Telouet et les seigneurs de l’Atlas

Les premiers habitants de Telouet sont des berbères pasteurs qui logeaient dans des grottes au flanc des montagnes voisines. Au fil du temps, Telouet devient un territoire de brassage ethnique. Très tôt, les juifs s’y sont installés pour devenir en majorité des grossistes de sel et des artisans. Au moyen âge, les arabes arrivent à Telouet avec la vague d’islamisation du Maroc. Cette population a construit des medersa, des écoles coraniques, et des zaouïas destinées spécifiquement à l’enseignement théologique islamique. Des marabouts célèbres s’implantent dans la région comme Sidi Ouarghal, Sidi Ouissaâden et Sidi Daoud. Quand à la population à peau noire dite Haratine, elle est composée entièrement d’esclaves noirs originaires de Mali, de Guinée, du Soudan et d’autre pays d’Afrique. Cette ethnie a été acheminée par les caravanes transsahariennes vers les territoires intérieurs du Maroc, comme à Telouet.

Ce douar était alors un point de passage incontournable pour les anciennes caravanes commerciales qui traversaient alors le col de Telouet, Tizi N’Telouet. Telouet était aussi un point de passage des expéditions militaires comme celle menée par Ahmed El Mansour Eddahbi vers le Soudan en 1590.

A partir du 17ème siècle, l’arrivée des Glaoua dans la région fut un tournant de l’histoire de Telouet. Selon certaines sources, cette famille descend d’un marabout appelé Mohamed Ou Saleh originaire de la région d’Asfi et originaire de la dynastie Omeyyade. A leur arrivée à Telouet, les Glaoua y ont édifié une zaouïa. Ils distribuaient des indulgences et des bénédictions appelées la baraka et héritées de l’un de leur ancêtre. Une fois l’influence religieuse gagnée, leur ambition politique grandit.

Au 18ème siècle, le sultan Moulay Ismail accorde le titre de caïd au Glaoua pour contrôler la route des caravanes et en extraire le droit de passage. En 1893, le sultan Moulay El Hassane, encore appelé Hassan 1er, commandait une expédition militaire, une harka, vers le sud pour soumettre les tribus rebelles ou la dissidence du Bled Es-Siba. De retour, le sultan et son armée ont été surpris par les neiges à Telouat. El Madani El Glaoui organise une diffa, une grande réception en leur honneur. En reconnaissance de cette hospitalité, le sultan accorde à El Madani le droit de perception d’impôts sur les tribus environnantes et de prélèvement de taxes sur les caravanes de passage. Le sultan lui a fait également don d’armes et particulièrement un canon Krupp, exposé actuellement dans la casbah de Taourite. En 1908, El Madani El Glaoui est nommé ministre de la guerre, Ouazir Alharb.

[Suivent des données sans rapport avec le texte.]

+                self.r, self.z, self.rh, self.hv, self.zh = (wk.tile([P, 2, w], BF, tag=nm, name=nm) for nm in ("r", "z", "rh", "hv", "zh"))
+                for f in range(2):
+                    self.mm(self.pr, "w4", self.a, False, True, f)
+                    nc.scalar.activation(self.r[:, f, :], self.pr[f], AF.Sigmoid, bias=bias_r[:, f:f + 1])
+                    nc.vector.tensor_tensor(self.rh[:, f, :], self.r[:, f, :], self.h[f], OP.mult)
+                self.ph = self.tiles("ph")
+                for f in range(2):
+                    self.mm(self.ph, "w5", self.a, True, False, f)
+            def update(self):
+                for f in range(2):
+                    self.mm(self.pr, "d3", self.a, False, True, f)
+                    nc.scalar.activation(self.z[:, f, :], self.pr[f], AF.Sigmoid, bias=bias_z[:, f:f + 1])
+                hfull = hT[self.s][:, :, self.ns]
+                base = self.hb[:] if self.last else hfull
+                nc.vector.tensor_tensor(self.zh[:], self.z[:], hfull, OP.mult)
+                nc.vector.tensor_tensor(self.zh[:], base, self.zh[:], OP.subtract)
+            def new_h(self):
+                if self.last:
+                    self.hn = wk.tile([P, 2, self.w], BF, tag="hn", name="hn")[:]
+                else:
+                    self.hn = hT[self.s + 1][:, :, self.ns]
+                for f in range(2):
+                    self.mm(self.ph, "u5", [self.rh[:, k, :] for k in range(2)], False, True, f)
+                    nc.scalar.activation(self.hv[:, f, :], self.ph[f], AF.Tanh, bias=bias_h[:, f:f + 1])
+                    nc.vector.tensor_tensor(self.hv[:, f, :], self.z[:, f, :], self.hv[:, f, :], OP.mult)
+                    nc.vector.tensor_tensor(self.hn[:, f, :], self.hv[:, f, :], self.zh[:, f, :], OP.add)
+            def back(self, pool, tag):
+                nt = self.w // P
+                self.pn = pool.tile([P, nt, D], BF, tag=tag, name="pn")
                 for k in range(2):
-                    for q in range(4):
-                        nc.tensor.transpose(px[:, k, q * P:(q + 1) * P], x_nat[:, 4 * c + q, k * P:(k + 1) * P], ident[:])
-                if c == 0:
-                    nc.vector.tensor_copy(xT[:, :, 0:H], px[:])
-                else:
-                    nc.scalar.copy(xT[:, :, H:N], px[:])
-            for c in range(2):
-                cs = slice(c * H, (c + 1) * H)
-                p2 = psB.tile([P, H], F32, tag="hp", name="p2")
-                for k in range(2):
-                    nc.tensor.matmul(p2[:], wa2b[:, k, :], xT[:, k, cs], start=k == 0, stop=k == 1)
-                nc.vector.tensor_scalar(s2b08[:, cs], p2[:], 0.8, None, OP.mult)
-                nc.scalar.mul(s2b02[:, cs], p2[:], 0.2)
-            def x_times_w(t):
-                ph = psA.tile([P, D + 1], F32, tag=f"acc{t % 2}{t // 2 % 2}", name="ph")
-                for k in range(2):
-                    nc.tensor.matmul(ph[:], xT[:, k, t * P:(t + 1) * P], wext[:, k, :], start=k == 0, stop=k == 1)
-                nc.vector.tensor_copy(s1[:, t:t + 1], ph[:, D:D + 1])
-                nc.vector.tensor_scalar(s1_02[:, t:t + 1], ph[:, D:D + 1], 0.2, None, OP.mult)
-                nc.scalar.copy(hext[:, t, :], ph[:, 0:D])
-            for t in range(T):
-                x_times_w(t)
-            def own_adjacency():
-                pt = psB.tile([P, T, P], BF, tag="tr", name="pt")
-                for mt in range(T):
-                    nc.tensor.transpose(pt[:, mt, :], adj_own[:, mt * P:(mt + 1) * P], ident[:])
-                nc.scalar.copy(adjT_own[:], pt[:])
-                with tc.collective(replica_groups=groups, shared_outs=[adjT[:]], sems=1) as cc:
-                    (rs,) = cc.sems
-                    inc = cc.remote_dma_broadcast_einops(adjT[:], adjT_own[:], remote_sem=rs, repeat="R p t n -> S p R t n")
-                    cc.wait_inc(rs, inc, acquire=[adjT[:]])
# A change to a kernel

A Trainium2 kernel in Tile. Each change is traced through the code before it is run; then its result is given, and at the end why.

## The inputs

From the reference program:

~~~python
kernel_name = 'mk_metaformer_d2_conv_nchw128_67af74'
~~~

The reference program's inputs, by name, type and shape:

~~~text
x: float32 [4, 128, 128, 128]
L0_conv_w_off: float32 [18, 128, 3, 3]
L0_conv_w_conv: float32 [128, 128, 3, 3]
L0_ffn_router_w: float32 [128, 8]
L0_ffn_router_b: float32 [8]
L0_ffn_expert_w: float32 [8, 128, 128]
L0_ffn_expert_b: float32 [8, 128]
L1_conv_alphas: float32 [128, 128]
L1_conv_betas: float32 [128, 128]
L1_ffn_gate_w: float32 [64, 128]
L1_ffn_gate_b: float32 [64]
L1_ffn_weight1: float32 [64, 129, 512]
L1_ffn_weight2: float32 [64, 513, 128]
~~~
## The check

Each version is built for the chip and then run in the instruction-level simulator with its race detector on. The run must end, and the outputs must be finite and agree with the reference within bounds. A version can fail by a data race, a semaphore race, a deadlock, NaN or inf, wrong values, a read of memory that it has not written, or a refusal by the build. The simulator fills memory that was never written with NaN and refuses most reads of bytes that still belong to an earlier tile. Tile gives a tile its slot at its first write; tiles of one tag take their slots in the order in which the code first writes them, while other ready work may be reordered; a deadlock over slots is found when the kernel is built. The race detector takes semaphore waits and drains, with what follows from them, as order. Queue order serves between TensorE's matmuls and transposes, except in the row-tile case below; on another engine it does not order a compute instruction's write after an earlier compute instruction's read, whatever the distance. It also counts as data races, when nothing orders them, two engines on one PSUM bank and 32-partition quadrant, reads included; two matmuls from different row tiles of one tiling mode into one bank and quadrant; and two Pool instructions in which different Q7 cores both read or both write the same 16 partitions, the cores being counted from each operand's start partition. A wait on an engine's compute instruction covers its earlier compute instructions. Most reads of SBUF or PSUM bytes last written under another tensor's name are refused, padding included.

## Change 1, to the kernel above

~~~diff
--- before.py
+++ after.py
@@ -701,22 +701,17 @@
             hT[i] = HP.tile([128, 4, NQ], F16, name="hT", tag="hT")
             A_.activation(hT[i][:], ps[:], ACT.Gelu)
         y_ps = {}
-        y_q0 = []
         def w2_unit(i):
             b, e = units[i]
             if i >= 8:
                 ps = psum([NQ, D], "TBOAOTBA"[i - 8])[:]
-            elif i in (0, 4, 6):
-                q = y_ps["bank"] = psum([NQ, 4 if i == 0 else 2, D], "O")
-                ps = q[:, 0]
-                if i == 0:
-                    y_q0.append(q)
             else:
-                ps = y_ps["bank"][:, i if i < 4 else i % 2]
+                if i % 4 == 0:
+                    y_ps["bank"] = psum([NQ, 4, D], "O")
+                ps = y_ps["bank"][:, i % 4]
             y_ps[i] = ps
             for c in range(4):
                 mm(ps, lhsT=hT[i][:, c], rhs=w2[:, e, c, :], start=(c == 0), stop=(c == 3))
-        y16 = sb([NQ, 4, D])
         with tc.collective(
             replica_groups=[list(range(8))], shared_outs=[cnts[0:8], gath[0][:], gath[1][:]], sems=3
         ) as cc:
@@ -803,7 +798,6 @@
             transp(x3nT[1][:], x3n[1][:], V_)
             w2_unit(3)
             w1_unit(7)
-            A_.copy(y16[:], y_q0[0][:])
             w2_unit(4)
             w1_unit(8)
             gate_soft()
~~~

La montée en puissance des Glaoua a ainsi fait de Telouet une résidence des nouveaux caïds et un poste de commandement du Sud. La construction de la casbah de Telouet, château des nouveaux seigneurs, a commencé au 18ème siècle avec un style architectural berbère.

Entre le 19ème et le 20ème siècle, le style oriental et espano-mauresque ont été introduits dans l’extension de la casbah. Elle était une institution de commandement à part entière et un lieu de vie seigneurial par excellence abritant une cour de justice, une prison, une résidence, une cour de festivités, une écurie … Le célèbre Lhaj Thami El Glaoui a lui aussi vécu dans la casbah de Telouet. Il fut un caïd d’une grande puissance économique depuis l’acquisition de nombreux biens terriens, la prise d’actions dans l’Omnium Nord Africain et à la CTM. Homme de goût raffiné, Lhaj Thami jouait au golf à Marrakech, collectionnait des tapis et des pierres précieuses. Il accueillait surtout des personnalités illustres comme le résident général Steeg, le sultan Sidi Mohamed, le 16 novembre 1931, Winston Churchill en 1937, le général Patton en 1942, Jacques Majorelle, Lyautey et tant d’autres.

Aujourd’hui la casbah succombe aux aléas climatiques et à l’oubli. Seules demeurent la résidence principale et ses quelques annexes, encore assez bien conservées, pour accueillir les regards curieux des visiteurs, leur dévoilant ainsi la finesse et la beauté du geste des artisans d’autrefois, le raffinement des anciens maîtres et le mode de vie d’une population qui n’est plus. Chaque coin de la casbah est une page de l’histoire humaine de Telouet d’autrefois et renferme entre ses murailles l’histoire de ces caïds dont l’histoire retiendra qu’ils étaient connus sous le nom des Seigneurs de l’Atlas.